Check every line of the records below for the string "inside" and copy the ones that have it.
=== Begin Enclosure ===
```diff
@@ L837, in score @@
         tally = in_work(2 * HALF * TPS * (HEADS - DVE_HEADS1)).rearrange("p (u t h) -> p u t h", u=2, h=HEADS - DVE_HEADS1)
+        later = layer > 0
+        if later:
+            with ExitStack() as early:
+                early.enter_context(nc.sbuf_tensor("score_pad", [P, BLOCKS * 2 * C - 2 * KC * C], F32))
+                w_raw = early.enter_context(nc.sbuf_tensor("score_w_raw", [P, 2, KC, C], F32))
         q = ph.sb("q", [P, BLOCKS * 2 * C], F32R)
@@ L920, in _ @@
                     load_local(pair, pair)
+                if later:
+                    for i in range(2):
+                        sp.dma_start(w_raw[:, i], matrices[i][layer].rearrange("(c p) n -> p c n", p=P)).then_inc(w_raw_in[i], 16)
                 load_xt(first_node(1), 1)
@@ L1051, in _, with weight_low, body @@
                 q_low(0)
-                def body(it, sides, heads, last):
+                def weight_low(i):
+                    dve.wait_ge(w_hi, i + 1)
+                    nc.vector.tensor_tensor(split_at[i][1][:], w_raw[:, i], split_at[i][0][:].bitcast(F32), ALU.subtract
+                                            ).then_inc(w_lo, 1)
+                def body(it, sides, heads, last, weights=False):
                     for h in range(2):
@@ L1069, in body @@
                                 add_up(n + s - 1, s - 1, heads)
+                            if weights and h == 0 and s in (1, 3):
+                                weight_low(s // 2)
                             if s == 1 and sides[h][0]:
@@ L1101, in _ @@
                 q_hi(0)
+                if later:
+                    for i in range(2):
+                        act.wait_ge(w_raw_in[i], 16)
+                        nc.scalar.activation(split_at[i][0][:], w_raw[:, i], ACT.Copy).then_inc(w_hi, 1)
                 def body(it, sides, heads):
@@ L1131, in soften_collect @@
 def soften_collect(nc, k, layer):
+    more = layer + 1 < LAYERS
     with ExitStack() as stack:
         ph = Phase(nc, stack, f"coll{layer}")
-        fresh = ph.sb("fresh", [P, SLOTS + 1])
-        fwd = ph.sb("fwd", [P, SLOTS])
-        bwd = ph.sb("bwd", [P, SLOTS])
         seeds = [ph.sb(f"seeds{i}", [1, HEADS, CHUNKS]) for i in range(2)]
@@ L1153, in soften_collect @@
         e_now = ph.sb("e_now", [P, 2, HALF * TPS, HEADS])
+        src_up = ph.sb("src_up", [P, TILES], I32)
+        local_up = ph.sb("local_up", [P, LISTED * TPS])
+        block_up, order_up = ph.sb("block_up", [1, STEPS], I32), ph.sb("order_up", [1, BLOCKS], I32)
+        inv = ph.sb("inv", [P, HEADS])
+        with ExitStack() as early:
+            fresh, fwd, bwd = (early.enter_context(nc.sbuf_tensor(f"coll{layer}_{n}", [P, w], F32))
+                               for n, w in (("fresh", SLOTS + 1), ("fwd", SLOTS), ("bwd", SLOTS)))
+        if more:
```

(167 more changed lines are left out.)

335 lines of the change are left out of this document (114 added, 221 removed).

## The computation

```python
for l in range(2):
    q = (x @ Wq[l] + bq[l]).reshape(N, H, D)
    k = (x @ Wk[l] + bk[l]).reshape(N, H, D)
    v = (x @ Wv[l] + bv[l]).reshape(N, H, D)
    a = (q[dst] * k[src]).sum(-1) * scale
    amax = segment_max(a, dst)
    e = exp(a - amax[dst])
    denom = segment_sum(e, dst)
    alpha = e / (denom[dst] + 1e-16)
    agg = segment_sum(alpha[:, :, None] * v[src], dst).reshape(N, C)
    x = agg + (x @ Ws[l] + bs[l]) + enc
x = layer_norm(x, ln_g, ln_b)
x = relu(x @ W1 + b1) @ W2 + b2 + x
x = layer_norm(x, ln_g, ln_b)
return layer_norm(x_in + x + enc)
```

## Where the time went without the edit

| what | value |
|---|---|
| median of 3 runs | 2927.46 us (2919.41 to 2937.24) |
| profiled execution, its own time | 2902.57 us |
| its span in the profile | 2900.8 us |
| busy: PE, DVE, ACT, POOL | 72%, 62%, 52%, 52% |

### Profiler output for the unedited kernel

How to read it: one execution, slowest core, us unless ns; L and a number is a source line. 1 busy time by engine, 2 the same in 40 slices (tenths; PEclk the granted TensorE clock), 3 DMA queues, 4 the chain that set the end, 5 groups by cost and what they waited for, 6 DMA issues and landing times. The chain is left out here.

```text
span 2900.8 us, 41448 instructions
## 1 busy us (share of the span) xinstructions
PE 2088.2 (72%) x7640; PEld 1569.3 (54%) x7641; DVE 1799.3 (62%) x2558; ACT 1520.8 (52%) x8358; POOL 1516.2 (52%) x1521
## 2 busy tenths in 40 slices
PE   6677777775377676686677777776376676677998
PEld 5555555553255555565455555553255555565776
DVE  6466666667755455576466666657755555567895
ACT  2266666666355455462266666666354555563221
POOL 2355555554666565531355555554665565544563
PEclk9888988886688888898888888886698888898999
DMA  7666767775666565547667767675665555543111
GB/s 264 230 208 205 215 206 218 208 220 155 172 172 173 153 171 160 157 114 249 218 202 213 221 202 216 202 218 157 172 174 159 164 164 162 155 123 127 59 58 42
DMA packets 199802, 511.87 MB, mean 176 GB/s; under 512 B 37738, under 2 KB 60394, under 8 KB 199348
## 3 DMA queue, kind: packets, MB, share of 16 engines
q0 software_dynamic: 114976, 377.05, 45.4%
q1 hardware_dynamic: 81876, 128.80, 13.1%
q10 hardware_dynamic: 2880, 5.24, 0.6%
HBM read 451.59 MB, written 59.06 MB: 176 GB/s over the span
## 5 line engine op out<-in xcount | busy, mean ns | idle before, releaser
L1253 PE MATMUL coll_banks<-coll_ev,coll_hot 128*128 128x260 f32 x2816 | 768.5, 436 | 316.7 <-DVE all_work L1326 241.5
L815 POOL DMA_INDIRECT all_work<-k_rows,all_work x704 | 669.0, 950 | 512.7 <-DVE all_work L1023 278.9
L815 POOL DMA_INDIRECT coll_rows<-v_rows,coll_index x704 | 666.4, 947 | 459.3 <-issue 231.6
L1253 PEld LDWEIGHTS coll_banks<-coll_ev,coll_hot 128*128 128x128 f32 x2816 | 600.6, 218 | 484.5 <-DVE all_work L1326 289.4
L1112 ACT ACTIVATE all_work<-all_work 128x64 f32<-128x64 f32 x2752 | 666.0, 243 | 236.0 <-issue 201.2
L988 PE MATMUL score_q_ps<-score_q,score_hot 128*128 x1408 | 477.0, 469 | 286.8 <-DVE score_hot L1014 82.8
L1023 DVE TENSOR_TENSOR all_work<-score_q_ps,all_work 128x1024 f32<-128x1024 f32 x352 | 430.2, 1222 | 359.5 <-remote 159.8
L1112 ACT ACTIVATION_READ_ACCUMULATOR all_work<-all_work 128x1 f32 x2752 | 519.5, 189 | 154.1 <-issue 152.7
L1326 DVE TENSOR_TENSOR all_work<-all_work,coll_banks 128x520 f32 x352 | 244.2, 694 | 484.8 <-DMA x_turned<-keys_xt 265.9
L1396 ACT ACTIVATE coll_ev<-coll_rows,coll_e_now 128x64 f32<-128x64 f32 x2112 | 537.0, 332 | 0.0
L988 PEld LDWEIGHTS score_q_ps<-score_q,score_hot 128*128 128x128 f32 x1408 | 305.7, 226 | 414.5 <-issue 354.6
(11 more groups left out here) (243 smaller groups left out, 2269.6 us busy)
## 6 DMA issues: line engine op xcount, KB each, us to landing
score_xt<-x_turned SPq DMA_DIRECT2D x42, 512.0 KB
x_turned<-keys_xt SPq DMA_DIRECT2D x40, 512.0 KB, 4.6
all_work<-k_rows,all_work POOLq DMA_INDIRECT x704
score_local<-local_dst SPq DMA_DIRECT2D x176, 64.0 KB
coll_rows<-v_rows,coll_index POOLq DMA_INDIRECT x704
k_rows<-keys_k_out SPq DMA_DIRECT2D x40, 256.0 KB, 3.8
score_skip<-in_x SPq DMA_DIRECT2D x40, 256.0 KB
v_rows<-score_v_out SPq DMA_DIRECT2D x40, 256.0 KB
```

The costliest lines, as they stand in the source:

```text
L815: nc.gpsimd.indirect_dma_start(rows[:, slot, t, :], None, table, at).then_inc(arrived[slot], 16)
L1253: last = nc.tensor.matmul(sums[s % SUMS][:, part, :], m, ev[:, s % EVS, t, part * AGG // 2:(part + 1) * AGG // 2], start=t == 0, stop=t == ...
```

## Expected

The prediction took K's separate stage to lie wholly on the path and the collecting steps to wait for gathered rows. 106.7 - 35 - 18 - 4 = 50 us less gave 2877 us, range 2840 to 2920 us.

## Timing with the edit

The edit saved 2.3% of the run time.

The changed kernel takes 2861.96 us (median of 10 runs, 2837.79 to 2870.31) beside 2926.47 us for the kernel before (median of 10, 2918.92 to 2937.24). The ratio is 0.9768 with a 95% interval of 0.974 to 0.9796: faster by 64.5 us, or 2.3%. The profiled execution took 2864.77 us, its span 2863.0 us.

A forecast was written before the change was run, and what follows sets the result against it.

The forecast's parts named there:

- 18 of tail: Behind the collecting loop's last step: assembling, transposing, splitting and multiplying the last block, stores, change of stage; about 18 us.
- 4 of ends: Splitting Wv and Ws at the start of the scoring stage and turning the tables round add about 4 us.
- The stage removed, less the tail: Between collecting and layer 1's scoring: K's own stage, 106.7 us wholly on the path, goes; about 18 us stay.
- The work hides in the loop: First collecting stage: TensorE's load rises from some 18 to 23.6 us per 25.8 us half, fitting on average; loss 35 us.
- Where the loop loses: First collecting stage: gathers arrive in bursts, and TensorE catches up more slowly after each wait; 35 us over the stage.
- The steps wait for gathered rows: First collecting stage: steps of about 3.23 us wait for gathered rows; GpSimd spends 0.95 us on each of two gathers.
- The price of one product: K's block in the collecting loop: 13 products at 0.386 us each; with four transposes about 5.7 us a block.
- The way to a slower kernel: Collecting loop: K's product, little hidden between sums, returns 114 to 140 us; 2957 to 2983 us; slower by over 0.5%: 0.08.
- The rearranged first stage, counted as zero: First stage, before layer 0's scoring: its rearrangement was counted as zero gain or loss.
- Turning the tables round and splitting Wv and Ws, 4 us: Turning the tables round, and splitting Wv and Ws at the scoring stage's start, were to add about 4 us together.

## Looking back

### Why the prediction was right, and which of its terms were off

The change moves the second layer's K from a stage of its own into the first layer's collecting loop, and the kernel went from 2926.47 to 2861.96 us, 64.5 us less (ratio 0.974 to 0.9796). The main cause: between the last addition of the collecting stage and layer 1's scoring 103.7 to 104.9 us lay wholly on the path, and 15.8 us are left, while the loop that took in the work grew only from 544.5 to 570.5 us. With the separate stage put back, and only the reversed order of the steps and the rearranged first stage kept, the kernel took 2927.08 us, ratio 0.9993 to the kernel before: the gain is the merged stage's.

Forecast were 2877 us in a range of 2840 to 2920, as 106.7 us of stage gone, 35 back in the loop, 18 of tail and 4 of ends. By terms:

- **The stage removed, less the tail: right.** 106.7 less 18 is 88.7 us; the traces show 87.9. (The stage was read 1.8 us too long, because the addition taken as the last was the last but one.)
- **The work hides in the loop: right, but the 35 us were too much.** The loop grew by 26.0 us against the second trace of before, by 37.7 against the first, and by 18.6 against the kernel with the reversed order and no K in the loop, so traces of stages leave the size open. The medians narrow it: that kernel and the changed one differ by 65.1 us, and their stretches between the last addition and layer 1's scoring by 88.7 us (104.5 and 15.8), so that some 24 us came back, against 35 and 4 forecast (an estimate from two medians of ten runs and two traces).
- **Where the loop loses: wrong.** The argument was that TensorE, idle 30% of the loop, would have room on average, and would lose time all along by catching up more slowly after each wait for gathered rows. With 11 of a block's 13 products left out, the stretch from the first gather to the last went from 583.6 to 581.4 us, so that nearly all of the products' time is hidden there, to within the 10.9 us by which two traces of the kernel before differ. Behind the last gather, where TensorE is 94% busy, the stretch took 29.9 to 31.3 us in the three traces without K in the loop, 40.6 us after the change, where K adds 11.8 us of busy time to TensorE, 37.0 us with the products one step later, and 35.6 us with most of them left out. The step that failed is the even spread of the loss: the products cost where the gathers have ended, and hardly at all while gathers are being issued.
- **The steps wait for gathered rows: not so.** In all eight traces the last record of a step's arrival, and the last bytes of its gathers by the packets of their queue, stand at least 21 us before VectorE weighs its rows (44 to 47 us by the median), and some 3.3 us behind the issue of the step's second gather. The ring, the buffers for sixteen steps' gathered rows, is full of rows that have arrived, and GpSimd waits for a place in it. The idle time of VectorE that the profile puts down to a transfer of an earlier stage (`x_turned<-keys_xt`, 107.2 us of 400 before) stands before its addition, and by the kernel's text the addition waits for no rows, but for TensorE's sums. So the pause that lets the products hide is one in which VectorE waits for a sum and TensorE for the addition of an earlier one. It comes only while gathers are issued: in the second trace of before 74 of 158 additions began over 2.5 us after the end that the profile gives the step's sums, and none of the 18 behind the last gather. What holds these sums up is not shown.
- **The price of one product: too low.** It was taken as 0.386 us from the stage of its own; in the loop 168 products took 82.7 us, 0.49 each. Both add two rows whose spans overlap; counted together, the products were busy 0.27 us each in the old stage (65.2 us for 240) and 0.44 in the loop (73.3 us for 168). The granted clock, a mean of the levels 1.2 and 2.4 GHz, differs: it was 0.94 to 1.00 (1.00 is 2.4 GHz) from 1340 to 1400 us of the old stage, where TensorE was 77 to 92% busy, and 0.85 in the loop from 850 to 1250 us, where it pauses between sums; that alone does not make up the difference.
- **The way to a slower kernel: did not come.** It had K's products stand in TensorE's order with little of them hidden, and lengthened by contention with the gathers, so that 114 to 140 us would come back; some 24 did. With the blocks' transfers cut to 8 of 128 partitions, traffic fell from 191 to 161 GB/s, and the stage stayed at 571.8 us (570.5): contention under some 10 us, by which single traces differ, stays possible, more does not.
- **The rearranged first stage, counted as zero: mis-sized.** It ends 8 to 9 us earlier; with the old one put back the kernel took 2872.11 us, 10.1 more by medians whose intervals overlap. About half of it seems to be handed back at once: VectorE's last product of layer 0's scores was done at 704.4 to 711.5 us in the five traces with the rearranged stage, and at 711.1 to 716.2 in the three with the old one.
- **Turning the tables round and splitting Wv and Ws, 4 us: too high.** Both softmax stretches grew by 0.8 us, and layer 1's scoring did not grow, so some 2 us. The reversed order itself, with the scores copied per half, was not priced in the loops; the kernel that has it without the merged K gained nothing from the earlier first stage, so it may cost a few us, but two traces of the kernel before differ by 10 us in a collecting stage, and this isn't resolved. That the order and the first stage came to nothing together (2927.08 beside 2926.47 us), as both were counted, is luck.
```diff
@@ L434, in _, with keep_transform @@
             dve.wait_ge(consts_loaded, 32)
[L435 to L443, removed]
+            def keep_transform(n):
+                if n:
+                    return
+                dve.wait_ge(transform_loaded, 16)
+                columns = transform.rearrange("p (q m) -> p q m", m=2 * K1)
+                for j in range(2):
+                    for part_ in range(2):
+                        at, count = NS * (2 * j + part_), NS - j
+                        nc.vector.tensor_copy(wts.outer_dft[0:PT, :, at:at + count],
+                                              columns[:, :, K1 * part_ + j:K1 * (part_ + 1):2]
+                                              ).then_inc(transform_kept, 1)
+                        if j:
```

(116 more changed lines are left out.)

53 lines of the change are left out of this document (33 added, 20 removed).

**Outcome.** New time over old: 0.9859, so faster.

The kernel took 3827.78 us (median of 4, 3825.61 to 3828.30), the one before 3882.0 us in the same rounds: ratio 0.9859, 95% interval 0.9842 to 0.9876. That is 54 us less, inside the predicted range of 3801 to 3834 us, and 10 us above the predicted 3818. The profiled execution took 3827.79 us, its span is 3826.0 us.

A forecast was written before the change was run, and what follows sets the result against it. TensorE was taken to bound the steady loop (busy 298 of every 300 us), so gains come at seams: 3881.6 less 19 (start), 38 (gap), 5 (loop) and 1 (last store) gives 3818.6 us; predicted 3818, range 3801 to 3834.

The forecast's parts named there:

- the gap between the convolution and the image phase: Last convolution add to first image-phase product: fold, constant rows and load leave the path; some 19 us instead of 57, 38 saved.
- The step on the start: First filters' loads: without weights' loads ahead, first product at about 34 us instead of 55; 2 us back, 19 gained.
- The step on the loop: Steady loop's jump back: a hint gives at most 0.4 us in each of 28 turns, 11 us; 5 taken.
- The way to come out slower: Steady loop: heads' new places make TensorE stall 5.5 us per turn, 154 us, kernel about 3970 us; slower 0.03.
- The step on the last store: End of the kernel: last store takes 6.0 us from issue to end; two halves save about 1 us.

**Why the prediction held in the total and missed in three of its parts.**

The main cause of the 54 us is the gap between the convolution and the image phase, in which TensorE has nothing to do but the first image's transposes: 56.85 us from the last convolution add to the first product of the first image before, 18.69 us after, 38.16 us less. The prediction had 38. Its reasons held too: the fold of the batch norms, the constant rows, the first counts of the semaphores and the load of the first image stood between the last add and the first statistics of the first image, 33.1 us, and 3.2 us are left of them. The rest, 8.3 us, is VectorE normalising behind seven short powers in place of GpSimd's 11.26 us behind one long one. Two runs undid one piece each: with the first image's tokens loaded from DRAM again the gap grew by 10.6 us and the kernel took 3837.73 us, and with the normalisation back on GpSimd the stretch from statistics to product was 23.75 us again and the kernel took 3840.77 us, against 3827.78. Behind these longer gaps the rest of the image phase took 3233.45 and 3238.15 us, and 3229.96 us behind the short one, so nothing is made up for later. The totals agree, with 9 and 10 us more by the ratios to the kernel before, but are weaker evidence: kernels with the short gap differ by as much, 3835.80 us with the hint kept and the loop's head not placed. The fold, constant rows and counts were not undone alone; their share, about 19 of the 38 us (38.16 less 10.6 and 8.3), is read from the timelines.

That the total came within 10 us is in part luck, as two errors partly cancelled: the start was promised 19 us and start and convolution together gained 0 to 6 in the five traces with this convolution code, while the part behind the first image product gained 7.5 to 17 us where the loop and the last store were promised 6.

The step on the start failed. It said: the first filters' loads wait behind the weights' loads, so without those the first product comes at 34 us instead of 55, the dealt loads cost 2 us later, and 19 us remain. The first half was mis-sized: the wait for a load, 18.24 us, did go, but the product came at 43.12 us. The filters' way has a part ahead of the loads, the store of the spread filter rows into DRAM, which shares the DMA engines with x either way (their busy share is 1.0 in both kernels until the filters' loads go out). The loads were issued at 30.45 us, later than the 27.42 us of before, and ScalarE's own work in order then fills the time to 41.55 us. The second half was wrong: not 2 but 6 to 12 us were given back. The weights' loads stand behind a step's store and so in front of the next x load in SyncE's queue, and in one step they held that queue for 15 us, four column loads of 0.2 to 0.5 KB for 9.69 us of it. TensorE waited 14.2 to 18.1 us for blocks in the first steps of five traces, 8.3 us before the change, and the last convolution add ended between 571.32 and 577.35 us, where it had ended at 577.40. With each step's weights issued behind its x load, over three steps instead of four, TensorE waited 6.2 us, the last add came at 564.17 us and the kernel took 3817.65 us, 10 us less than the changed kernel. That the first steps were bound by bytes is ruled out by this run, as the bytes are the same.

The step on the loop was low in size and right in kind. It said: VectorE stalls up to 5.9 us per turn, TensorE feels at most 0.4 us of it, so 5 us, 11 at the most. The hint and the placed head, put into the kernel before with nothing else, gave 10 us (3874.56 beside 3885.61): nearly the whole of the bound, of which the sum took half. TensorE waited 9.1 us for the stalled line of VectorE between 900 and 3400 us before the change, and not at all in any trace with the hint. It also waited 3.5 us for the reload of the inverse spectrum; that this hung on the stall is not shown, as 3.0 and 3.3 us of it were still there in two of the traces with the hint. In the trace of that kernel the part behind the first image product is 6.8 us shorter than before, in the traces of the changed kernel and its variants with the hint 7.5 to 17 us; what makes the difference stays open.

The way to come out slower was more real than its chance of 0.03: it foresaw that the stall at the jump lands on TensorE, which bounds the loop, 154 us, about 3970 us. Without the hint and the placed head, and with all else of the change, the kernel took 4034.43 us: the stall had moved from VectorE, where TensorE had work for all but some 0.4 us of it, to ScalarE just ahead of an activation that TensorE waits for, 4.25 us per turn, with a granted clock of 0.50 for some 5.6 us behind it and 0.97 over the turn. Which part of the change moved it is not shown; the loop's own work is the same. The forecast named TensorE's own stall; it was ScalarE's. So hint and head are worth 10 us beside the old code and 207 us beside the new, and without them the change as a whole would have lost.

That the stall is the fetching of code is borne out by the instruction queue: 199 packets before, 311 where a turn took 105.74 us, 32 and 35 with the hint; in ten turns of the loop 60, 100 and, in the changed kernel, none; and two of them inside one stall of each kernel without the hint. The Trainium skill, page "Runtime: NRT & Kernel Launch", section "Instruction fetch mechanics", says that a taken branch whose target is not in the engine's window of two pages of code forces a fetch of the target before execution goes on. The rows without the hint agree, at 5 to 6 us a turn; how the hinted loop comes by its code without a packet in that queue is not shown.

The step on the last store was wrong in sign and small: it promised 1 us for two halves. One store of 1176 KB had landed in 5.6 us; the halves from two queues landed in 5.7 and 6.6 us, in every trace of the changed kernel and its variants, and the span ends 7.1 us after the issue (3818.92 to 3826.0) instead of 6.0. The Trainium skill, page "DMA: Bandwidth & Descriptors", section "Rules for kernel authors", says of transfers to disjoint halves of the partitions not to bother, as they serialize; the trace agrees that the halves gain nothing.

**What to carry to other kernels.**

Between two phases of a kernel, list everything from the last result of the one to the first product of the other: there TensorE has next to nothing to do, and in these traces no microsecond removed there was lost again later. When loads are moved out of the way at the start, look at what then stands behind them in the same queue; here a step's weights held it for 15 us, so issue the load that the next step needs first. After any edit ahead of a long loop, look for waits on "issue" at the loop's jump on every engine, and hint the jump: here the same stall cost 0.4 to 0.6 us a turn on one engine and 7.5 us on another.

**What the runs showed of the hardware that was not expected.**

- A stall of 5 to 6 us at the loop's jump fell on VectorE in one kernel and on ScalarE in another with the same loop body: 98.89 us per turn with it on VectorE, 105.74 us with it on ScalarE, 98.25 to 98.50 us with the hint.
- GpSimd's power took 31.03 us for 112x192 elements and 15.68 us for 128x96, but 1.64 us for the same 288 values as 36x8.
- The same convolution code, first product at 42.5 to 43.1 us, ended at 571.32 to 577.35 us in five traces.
=== End Enclosure ===
> [Result of this task]:
The kernel took 3827.78 us (median of 4, 3825.61 to 3828.30), the one before 3882.0 us in the same rounds: ratio 0.9859, 95% interval 0.9842 to 0.9876. That is 54 us less, inside the predicted range of 3801 to 3834 us, and 10 us above the predicted 3818. The profiled execution took 3827.79 us, its span is 3826.0 us.
That the stall is the fetching of code is borne out by the instruction queue: 199 packets before, 311 where a turn took 105.74 us, 32 and 35 with the hint; in ten turns of the loop 60, 100 and, in the changed kernel, none; and two of them inside one stall of each kernel without the hint. The Trainium skill, page "Runtime: NRT & Kernel Launch", section "Instruction fetch mechanics", says that a taken branch whose target is not in the engine's window of two pages of code forces a fetch of the target before execution goes on. The rows without the hint agree, at 5 to 6 us a turn; how the hinted loop comes by its code without a packet in that queue is not shown.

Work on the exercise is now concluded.